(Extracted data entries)

○ ○ ○ ○

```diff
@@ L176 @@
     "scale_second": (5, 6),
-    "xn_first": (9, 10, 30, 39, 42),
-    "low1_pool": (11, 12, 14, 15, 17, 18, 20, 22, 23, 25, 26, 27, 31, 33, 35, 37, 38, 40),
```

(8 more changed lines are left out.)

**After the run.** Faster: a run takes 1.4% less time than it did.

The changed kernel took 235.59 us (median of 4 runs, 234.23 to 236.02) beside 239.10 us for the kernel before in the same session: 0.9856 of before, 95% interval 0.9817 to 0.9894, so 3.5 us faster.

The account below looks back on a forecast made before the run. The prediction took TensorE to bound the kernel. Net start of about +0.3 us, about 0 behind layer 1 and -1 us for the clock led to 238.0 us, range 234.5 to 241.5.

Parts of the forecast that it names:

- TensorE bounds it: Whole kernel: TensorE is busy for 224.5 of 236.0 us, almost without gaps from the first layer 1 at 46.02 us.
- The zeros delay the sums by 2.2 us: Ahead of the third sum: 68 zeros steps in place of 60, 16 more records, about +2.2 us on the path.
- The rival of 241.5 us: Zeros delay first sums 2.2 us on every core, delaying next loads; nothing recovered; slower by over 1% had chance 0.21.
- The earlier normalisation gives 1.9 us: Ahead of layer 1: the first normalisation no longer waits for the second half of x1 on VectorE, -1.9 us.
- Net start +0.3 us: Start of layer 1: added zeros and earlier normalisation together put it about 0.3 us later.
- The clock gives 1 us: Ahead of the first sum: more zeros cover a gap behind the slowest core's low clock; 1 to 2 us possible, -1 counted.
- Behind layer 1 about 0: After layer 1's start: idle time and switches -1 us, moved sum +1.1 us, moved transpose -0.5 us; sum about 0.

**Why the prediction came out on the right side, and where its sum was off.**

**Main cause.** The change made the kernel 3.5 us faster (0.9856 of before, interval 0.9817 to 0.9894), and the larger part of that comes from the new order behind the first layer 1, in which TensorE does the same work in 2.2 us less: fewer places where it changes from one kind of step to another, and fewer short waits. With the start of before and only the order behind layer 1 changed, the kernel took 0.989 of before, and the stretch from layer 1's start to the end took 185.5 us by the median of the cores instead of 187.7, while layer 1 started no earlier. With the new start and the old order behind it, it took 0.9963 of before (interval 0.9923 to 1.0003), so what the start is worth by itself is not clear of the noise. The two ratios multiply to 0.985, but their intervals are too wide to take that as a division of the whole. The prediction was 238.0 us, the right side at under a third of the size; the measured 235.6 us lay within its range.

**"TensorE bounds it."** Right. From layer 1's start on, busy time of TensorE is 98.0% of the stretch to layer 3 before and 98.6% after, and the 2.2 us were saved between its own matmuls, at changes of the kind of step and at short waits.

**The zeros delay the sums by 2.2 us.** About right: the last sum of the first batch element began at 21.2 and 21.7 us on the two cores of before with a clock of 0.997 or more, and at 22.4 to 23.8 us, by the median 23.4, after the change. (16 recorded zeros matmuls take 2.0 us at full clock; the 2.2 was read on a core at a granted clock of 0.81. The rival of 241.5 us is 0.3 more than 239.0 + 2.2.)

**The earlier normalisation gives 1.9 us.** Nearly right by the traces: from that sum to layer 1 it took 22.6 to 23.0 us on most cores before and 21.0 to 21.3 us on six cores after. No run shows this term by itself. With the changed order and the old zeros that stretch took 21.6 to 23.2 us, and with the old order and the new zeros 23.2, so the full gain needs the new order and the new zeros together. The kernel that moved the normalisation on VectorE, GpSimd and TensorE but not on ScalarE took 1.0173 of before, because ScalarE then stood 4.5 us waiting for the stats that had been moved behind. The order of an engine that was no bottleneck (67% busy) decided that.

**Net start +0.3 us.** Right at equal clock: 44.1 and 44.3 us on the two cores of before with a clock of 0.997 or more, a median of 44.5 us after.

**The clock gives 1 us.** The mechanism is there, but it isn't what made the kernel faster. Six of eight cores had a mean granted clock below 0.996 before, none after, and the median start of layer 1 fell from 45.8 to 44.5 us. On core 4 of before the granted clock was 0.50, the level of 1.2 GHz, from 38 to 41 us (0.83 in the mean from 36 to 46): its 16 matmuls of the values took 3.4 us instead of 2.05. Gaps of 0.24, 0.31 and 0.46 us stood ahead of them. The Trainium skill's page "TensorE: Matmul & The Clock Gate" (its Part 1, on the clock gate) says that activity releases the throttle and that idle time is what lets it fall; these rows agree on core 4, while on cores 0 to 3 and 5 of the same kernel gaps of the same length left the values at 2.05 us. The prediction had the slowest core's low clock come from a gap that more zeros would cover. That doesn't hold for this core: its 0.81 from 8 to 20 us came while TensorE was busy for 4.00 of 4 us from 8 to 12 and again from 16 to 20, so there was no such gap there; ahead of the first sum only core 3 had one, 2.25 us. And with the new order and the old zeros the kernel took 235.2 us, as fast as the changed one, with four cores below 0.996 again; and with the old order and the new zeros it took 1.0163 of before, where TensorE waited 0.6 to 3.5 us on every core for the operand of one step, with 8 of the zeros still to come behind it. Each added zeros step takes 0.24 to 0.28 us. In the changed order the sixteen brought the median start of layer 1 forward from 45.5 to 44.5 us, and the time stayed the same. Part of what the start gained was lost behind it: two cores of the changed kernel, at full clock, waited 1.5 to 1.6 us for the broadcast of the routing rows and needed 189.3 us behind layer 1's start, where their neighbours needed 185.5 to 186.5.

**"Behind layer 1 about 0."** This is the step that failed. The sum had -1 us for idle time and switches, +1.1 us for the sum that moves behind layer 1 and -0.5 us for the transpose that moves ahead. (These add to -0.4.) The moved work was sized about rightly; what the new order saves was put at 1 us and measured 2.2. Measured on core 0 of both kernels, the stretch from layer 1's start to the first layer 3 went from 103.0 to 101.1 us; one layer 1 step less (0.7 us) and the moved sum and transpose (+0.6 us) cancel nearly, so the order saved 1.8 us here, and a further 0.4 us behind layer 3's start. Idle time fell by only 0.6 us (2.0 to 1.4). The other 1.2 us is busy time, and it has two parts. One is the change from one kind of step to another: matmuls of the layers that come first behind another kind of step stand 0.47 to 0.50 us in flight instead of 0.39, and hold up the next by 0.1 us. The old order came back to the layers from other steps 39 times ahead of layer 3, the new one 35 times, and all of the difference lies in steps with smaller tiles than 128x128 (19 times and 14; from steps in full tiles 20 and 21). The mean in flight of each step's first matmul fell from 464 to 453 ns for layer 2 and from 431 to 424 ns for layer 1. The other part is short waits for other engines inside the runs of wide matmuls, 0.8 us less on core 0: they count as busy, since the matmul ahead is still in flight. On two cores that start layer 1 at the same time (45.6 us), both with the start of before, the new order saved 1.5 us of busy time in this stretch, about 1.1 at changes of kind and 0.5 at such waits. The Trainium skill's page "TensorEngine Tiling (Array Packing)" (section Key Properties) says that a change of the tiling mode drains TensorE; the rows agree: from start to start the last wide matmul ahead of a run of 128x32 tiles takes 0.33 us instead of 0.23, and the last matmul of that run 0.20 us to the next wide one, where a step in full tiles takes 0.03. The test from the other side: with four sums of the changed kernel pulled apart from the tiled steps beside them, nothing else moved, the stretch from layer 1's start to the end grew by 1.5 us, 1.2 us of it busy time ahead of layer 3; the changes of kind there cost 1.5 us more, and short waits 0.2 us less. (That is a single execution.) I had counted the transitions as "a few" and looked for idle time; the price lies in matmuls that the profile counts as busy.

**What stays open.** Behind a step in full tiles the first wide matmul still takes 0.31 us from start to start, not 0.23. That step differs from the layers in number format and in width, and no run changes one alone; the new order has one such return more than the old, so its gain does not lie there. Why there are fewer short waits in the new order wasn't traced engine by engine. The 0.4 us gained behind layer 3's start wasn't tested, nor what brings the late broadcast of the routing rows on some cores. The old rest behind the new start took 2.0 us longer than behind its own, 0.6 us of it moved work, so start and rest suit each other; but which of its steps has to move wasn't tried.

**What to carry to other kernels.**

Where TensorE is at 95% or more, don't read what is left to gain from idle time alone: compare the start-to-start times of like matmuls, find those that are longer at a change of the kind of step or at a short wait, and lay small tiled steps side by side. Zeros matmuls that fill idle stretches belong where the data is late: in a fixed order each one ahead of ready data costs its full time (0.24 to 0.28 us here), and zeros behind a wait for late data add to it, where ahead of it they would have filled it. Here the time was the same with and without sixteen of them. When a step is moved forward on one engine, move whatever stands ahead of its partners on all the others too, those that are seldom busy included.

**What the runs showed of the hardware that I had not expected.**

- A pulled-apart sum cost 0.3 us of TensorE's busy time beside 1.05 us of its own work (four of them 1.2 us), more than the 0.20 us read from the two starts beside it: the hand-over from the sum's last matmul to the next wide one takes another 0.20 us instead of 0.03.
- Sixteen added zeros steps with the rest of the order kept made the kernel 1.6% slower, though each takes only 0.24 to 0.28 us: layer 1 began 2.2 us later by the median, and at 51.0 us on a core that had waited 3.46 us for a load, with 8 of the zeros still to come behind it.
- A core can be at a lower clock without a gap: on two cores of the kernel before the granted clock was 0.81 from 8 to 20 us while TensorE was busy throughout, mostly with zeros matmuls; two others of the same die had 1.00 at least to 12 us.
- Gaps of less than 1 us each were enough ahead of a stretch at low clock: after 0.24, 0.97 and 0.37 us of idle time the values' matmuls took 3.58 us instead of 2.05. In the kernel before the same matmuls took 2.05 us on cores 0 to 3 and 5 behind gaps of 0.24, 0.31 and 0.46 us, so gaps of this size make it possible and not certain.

○ ○ ○ ○

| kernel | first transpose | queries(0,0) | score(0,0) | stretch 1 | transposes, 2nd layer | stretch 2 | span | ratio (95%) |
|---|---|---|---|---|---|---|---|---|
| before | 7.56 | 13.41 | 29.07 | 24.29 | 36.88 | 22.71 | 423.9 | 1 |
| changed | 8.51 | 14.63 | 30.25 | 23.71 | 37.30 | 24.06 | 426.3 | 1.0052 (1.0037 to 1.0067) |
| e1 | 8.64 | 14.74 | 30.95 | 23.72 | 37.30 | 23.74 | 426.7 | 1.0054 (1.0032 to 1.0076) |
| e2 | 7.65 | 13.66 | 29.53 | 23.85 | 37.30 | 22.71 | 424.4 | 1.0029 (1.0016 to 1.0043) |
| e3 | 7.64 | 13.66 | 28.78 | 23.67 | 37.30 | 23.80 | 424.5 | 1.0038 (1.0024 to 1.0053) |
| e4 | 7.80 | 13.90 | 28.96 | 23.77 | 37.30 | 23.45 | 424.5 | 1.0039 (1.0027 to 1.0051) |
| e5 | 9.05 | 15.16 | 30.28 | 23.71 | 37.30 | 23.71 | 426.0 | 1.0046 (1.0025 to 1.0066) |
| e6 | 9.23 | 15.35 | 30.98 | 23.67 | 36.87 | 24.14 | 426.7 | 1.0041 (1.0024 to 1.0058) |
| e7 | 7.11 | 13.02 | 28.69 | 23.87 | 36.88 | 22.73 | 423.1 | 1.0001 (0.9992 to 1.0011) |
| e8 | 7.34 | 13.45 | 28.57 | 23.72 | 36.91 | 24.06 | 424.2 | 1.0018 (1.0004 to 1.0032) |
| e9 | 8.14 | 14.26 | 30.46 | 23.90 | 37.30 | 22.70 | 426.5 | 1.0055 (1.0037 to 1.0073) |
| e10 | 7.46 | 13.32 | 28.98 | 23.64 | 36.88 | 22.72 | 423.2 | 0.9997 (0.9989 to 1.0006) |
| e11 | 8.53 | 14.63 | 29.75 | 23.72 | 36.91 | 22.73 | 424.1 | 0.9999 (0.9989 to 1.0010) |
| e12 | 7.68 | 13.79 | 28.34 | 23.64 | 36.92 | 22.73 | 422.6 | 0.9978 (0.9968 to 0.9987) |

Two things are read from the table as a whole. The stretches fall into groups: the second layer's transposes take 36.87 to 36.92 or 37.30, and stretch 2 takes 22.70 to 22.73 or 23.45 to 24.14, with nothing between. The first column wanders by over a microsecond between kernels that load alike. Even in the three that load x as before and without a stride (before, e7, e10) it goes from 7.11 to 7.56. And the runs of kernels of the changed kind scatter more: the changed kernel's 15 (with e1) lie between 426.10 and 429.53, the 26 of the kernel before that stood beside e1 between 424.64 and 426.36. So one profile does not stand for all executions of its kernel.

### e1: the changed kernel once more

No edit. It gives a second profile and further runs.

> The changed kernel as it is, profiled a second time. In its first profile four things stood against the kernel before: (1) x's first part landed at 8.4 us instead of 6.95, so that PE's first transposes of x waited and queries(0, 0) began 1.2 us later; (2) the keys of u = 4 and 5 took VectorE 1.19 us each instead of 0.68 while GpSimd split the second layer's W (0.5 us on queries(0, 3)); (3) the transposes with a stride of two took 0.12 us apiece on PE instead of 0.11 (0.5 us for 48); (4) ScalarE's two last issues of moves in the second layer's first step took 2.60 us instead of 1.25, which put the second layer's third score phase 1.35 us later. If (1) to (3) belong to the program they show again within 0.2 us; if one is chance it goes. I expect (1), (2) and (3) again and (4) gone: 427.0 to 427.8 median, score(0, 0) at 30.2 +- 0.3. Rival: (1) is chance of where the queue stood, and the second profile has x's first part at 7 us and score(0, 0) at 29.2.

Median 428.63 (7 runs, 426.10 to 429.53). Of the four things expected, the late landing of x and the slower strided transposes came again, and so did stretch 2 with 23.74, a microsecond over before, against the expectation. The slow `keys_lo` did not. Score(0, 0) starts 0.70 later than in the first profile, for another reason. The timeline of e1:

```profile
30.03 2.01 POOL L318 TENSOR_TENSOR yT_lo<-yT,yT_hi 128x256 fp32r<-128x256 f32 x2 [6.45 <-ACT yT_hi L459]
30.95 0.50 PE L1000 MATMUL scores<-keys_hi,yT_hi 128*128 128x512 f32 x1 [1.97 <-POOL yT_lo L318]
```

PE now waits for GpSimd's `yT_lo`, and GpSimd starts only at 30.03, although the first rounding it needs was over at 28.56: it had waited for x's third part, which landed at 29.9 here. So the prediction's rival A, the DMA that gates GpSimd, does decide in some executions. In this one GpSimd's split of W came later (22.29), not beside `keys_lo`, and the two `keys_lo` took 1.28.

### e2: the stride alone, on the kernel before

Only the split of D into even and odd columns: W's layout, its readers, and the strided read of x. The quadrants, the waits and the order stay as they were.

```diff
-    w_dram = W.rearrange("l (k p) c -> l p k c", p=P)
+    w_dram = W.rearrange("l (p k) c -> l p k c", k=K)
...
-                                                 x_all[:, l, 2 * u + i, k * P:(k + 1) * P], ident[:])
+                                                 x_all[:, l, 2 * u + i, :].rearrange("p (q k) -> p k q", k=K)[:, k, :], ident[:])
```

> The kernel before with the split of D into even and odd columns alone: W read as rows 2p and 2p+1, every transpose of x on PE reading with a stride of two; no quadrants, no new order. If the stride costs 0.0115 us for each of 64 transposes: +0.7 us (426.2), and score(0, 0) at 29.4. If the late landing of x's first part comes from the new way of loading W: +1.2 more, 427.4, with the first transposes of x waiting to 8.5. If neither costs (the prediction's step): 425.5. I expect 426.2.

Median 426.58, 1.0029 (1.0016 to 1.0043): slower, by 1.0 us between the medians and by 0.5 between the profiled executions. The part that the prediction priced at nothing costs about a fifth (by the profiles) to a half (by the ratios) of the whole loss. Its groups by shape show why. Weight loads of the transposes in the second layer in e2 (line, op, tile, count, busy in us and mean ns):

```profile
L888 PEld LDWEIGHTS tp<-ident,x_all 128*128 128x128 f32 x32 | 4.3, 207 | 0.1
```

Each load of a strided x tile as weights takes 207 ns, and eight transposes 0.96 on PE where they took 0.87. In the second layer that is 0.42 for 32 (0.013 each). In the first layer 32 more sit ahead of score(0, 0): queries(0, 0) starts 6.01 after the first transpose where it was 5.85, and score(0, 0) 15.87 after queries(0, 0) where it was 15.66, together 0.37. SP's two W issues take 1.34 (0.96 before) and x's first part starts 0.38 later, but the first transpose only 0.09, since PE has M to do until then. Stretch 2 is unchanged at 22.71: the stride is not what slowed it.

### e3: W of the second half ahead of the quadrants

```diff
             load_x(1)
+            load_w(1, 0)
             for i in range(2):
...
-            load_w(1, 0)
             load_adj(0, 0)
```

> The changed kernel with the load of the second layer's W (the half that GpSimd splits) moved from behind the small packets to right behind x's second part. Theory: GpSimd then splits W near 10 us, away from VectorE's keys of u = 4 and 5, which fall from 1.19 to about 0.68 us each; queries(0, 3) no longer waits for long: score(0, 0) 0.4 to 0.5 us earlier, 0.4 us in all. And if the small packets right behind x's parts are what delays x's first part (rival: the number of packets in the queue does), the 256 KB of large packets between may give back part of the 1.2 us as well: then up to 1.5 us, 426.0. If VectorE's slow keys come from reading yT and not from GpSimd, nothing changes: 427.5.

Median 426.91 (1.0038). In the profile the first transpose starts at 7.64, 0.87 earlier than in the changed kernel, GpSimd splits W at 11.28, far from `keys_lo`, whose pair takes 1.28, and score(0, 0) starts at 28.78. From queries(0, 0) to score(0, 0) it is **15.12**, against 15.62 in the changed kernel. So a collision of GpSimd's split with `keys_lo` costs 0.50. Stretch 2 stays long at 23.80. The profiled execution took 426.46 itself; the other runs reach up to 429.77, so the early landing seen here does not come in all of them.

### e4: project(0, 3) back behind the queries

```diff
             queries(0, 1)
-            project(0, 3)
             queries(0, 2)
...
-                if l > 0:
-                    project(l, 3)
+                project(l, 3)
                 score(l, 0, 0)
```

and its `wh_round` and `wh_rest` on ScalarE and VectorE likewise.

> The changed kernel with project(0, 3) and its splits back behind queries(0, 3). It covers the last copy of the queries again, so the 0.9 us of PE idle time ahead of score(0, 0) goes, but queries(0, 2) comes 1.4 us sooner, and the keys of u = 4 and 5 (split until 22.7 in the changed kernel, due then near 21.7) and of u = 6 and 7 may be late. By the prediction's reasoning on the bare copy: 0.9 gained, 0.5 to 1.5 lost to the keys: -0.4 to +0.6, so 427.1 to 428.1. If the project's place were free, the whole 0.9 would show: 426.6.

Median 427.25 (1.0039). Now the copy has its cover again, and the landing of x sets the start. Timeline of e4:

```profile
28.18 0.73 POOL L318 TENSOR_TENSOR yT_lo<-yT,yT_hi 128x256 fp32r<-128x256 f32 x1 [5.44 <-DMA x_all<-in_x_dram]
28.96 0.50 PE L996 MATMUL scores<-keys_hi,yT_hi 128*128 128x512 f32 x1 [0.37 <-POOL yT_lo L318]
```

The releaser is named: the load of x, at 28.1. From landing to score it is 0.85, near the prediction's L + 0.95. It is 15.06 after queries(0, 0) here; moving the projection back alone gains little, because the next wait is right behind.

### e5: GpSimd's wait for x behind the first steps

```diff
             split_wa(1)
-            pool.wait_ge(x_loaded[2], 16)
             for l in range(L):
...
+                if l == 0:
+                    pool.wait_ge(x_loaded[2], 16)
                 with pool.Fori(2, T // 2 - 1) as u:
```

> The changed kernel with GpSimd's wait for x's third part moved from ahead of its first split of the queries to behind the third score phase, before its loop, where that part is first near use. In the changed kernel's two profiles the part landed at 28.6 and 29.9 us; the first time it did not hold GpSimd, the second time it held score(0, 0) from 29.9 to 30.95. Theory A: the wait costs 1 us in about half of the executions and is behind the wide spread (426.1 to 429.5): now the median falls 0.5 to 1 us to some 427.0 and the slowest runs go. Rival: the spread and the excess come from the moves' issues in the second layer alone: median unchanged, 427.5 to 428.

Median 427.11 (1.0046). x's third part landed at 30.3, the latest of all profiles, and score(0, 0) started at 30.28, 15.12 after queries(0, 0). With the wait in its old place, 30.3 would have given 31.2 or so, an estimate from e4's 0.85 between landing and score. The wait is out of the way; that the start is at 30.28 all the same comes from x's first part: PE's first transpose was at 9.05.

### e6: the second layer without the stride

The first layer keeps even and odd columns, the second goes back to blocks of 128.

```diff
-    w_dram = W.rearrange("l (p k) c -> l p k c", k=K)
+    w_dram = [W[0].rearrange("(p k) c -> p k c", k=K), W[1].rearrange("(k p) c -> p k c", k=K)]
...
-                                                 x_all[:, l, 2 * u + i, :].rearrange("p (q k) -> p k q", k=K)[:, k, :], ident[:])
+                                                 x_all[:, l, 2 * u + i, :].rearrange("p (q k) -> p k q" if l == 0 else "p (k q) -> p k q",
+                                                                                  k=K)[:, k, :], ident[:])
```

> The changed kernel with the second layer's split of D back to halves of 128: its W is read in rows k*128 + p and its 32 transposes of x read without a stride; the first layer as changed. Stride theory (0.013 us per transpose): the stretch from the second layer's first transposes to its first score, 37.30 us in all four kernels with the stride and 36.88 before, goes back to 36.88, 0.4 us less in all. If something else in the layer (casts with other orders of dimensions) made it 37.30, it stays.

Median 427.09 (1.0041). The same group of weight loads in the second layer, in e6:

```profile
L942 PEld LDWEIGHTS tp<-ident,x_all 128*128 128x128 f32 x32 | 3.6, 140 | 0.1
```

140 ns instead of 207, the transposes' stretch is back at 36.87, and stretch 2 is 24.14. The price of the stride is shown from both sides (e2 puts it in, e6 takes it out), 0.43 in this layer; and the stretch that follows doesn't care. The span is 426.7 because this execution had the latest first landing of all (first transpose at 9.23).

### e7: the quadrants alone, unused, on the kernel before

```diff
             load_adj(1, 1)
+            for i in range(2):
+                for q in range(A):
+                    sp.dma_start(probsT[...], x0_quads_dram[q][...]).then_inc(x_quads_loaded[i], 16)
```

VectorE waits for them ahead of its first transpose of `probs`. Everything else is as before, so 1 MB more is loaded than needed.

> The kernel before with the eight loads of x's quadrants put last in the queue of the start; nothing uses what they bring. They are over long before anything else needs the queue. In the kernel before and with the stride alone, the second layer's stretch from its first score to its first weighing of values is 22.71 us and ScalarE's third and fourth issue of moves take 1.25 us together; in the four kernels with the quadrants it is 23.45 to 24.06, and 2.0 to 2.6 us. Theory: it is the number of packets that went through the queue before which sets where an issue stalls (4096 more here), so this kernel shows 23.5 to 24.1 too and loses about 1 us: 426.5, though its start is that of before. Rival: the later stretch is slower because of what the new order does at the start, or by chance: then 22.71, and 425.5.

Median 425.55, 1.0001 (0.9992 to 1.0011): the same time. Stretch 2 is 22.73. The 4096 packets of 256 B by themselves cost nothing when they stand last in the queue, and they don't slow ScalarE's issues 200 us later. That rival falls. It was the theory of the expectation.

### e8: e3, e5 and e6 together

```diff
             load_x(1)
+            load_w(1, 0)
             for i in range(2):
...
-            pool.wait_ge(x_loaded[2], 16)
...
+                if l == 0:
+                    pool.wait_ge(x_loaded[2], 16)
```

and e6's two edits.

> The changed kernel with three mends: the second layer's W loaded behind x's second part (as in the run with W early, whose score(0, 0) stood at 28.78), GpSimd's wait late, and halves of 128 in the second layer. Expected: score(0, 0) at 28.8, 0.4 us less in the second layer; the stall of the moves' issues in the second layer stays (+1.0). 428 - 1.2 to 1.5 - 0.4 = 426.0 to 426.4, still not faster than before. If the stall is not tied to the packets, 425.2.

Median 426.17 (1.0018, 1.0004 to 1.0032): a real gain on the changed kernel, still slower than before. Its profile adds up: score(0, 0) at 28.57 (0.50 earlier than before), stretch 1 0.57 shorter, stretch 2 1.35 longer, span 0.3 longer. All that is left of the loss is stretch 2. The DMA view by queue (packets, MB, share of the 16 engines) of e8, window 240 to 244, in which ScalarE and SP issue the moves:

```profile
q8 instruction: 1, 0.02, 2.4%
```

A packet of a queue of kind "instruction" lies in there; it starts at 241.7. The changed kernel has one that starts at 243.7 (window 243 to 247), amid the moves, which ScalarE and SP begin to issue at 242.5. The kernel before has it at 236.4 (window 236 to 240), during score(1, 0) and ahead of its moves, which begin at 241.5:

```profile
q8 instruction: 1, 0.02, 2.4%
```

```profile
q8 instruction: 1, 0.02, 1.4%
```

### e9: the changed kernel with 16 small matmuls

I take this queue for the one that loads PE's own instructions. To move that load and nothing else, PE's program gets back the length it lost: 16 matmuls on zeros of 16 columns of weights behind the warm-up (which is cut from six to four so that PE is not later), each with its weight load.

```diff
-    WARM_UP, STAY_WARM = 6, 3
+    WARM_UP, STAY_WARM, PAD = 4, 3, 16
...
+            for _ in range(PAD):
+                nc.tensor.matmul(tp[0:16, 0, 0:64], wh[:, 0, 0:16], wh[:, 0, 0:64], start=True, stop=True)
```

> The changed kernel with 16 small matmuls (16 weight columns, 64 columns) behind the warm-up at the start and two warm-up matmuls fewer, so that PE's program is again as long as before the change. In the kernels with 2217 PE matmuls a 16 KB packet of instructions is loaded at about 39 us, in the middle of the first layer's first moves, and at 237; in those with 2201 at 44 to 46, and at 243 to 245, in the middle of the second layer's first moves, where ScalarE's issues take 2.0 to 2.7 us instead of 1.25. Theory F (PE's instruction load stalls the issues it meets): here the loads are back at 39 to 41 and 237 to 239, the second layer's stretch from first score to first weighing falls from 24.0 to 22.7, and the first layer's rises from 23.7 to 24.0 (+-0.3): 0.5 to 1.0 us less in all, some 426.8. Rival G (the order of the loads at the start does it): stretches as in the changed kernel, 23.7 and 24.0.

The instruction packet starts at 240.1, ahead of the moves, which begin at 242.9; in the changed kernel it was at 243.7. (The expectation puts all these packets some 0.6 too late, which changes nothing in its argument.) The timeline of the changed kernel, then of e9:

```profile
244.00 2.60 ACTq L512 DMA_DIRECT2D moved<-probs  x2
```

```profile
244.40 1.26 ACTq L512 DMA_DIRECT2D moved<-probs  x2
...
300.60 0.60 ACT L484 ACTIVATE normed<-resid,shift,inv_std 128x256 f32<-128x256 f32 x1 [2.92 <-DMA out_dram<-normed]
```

○ ○ ○ ○

▶ _Instructions for the task_
In the entries above, find the line holding "- TensorE bounds" and the line holding "sum was off.**", then retype exactly those two lines and every line between them, and nothing else.

▶ _Written answer_
- TensorE bounds it: Whole kernel: TensorE is busy for 224.5 of 236.0 us, almost without gaps from the first layer 1 at 46.02 us.
- The zeros delay the sums by 2.2 us: Ahead of the third sum: 68 zeros steps in place of 60, 16 more records, about +2.2 us on the path.
- The rival of 241.5 us: Zeros delay first sums 2.2 us on every core, delaying next loads; nothing recovered; slower by over 1% had chance 0.21.
- The earlier normalisation gives 1.9 us: Ahead of layer 1: the first normalisation no longer waits for the second half of x1 on VectorE, -1.9 us.
- Net start +0.3 us: Start of layer 1: added zeros and earlier normalisation together put it about 0.3 us later.
- The clock gives 1 us: Ahead of the first sum: more zeros cover a gap behind the slowest core's low clock; 1 to 2 us possible, -1 counted.
- Behind layer 1 about 0: After layer 1's start: idle time and switches -1 us, moved sum +1.1 us, moved transpose -0.5 us; sum about 0.

**Why the prediction came out on the right side, and where its sum was off.**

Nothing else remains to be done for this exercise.